(Records drawn from a dataset)
####################

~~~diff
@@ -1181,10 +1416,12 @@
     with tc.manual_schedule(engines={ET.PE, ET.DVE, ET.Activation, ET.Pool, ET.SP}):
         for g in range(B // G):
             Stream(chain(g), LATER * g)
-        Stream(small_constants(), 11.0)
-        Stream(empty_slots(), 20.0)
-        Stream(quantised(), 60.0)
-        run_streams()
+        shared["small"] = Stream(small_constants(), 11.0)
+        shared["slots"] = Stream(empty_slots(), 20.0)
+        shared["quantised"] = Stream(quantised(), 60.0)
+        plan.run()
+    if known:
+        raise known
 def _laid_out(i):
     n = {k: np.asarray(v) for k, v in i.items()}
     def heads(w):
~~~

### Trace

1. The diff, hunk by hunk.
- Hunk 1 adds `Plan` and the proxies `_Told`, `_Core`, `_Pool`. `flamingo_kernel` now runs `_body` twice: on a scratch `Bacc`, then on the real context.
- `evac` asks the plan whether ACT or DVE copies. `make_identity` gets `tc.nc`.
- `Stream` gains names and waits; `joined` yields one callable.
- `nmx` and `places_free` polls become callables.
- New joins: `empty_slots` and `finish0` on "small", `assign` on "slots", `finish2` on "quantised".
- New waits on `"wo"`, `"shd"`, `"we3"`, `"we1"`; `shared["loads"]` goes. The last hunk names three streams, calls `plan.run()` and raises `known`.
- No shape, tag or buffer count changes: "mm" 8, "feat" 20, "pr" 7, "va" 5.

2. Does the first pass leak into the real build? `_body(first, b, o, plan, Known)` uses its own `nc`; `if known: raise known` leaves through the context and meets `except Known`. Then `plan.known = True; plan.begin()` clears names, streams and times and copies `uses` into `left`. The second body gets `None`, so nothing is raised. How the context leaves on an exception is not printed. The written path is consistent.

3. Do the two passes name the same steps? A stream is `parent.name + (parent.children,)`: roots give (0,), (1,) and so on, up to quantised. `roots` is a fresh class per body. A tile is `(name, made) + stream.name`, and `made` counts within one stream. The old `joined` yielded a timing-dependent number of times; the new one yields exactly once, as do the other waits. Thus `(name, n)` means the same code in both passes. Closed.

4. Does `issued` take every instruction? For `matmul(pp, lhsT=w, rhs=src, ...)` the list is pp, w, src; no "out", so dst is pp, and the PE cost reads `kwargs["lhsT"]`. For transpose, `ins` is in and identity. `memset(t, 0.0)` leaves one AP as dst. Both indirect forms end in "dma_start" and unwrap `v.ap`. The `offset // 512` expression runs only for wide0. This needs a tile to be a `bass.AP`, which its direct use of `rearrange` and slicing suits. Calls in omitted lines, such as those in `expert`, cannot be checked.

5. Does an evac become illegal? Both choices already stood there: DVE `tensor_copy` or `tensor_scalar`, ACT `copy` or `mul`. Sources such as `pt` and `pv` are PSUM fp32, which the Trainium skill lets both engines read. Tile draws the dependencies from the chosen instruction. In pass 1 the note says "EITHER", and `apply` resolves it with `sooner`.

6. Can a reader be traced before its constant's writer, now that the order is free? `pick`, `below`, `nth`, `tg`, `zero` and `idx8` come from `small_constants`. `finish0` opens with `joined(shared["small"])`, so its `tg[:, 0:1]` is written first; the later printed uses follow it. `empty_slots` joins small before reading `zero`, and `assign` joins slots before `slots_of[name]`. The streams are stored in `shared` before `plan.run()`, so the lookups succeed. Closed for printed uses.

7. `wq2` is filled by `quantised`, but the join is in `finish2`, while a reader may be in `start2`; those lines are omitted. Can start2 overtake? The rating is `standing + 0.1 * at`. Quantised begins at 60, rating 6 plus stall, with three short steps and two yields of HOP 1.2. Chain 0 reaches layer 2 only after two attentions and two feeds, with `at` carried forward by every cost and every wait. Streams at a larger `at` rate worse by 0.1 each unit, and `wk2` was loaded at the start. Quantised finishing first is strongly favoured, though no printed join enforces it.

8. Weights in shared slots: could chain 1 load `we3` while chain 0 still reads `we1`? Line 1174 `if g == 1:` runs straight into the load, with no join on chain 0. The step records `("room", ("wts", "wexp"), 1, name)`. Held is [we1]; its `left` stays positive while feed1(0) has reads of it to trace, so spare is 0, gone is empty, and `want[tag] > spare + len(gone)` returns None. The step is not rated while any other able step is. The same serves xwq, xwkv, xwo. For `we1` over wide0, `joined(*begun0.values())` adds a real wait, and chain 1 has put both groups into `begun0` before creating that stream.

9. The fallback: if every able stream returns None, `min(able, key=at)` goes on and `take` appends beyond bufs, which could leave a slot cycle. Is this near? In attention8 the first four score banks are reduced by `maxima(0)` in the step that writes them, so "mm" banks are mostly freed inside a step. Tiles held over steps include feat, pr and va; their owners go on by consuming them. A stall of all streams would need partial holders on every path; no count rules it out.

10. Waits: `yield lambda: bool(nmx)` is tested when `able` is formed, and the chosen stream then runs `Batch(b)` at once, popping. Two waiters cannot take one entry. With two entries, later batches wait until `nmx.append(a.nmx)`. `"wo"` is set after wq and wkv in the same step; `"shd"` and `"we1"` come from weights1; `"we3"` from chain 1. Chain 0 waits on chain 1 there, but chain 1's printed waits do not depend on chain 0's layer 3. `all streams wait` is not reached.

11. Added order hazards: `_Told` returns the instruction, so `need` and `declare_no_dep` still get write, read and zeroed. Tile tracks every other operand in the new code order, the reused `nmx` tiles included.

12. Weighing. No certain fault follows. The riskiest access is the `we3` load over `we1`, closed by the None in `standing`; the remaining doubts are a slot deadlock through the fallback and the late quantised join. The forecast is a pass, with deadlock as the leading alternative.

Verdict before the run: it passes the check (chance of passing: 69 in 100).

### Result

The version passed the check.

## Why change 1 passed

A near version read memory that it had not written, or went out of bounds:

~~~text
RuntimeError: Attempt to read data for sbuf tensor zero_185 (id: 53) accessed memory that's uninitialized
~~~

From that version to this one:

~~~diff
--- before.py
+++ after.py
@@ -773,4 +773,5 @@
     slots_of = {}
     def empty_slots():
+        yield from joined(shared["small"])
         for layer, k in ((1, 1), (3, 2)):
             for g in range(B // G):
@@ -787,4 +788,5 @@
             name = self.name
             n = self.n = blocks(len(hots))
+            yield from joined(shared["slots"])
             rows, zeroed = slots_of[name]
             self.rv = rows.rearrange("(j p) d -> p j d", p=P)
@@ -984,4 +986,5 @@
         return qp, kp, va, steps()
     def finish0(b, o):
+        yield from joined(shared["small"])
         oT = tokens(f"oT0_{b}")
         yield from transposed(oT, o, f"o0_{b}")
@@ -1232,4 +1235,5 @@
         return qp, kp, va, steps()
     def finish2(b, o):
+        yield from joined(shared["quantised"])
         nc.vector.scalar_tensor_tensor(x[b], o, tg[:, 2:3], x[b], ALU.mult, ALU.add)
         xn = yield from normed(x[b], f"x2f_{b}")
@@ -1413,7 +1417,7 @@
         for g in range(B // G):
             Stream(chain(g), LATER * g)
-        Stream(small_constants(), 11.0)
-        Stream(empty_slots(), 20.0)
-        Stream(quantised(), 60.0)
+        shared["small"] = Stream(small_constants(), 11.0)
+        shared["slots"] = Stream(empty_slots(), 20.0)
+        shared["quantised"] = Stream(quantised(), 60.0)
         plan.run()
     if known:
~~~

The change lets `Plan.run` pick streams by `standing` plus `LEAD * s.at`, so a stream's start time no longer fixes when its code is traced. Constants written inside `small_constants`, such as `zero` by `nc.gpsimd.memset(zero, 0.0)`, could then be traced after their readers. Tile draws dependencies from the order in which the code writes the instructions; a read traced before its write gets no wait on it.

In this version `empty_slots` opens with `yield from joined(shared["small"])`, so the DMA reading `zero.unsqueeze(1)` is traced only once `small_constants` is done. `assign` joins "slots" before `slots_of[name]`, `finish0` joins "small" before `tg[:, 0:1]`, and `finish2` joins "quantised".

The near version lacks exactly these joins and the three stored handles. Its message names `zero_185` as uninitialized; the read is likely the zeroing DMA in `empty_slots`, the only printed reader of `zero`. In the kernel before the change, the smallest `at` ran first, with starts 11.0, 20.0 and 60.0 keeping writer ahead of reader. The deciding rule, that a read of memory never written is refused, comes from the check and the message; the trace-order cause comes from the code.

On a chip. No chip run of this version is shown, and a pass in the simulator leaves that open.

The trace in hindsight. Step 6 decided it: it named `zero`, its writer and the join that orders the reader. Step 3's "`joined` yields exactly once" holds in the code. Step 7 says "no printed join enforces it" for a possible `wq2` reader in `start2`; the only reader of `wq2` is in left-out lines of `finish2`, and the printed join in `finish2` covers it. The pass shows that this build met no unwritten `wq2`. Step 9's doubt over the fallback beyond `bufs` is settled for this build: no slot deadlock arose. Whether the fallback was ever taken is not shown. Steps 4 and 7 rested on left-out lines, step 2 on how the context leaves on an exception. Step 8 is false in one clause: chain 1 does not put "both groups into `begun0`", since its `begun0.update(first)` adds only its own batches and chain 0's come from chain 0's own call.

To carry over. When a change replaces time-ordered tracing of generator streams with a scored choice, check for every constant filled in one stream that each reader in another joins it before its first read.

####################

About this exercise: For every line of the entries above that holds "feat", add one to a tally, and report only the final count.

Solution for this exercise: 2